Os fundos de renda fixa registraram captação líquida de R$ 88,8 bilhões. Já os de ações tiveram resgates de R$ 40,5 bilhões; e os multimercados, de R$ 61,8 bilhões. Houve forte interesse também pelos títulos de renda fixa isentos de Imposto de Renda (IR) e pelos títulos do Tesouro. No balanço geral, a captação dos fundos ficou positiva em apenas R$ 8 bilhões.

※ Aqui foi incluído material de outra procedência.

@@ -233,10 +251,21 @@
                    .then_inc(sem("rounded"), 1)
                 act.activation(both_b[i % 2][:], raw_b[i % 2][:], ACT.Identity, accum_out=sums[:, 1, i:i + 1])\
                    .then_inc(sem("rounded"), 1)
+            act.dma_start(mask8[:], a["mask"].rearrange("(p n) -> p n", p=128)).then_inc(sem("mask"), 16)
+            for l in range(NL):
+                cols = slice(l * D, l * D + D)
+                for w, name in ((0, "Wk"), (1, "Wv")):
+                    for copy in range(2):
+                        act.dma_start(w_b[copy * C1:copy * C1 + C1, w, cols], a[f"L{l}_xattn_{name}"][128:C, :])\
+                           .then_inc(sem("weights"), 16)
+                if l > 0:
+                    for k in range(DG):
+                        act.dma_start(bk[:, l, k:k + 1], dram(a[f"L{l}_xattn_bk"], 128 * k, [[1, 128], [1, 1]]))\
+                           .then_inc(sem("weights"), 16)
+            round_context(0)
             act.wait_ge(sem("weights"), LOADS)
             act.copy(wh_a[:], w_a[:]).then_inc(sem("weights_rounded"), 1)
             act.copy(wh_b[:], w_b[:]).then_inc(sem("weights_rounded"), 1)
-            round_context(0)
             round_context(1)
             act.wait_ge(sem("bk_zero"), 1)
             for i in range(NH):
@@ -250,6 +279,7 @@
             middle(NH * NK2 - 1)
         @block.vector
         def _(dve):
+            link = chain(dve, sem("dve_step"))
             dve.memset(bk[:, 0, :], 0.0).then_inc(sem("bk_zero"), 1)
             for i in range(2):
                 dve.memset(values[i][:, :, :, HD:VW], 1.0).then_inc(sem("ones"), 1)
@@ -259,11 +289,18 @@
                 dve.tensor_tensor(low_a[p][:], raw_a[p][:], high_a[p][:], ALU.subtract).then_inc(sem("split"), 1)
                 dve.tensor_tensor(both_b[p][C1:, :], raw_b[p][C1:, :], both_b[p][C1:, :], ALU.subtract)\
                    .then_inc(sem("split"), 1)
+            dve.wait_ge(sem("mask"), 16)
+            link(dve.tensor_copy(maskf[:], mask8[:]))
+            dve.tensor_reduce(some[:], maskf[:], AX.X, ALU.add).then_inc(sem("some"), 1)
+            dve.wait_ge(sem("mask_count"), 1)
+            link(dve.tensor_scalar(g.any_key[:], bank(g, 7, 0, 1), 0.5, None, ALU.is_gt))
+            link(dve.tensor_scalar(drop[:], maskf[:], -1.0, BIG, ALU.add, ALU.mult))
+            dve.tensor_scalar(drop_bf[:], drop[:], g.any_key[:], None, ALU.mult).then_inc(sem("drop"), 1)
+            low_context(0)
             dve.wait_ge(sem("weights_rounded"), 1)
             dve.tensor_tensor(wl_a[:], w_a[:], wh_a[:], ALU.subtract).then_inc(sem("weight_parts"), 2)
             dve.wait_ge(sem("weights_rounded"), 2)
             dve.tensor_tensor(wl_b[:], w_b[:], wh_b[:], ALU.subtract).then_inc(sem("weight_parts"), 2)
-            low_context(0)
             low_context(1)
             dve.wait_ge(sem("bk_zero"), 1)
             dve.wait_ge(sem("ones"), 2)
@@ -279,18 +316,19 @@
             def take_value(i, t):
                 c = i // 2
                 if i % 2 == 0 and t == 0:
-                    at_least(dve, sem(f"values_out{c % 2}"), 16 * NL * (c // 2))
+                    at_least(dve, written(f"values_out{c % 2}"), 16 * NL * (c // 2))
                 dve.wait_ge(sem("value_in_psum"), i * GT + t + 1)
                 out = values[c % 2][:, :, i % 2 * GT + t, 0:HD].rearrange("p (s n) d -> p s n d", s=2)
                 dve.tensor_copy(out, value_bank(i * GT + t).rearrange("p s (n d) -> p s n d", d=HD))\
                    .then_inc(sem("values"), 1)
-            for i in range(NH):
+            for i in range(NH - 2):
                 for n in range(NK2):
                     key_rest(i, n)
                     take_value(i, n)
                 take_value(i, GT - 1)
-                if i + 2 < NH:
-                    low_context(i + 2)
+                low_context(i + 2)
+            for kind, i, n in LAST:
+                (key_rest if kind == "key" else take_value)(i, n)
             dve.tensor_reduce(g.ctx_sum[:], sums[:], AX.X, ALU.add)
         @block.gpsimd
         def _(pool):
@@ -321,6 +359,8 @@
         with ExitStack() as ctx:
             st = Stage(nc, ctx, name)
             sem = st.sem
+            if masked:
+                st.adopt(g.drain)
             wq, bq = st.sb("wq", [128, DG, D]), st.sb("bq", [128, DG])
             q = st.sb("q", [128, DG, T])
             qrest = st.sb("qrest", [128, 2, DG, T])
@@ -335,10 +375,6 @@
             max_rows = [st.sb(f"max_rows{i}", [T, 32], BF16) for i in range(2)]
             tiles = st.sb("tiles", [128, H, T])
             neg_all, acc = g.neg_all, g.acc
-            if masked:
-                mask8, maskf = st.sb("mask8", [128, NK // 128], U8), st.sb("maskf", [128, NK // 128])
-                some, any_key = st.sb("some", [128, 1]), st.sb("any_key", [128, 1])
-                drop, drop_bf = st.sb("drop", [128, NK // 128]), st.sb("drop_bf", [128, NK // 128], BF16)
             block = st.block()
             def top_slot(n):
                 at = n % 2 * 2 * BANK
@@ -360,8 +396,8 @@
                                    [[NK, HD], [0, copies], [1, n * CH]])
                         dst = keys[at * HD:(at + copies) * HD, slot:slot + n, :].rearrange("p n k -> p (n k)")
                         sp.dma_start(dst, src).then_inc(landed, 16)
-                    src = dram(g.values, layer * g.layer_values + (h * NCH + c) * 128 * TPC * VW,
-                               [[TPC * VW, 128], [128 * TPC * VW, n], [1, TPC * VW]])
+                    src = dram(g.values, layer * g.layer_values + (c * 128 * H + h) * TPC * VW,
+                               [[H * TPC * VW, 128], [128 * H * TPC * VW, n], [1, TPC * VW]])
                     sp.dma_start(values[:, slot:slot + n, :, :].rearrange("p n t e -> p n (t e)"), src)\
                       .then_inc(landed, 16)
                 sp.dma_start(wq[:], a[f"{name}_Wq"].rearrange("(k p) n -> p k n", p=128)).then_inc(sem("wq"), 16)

Além disso, houve a redução da poupança das famílias, já detectada pelo Centro de Estudos de Mercados de Capitais da Fundação Instituto de Pesquisas Econômicas (Cemec-Fipe) no primeiro trimestre, levando em consideração a caderneta de poupança, fundos de investimentos, ações, depósitos bancários, títulos públicos e privados e captações bancárias, entre outros. Foi a primeira redução após sete trimestres de alta e pode estar vinculada ao aumento do consumo das pessoas, causado pela reabertura da economia, mas também à alta da inflação e redução da renda média.
Há dúvidas se o mercado de capitais continuará animado no segundo semestre, mesmo que concentrado nos títulos de renda fixa. Além de se esperar um impacto maior das restrições da política monetária na economia, em parte mitigadas pelas injeções de recursos que o governo está promovendo com os benefícios sociais, e da esperada aceleração da elevação dos juros no mercado externo, há a preocupação com o clima eleitoral, que deve acentuar a preocupação com o risco.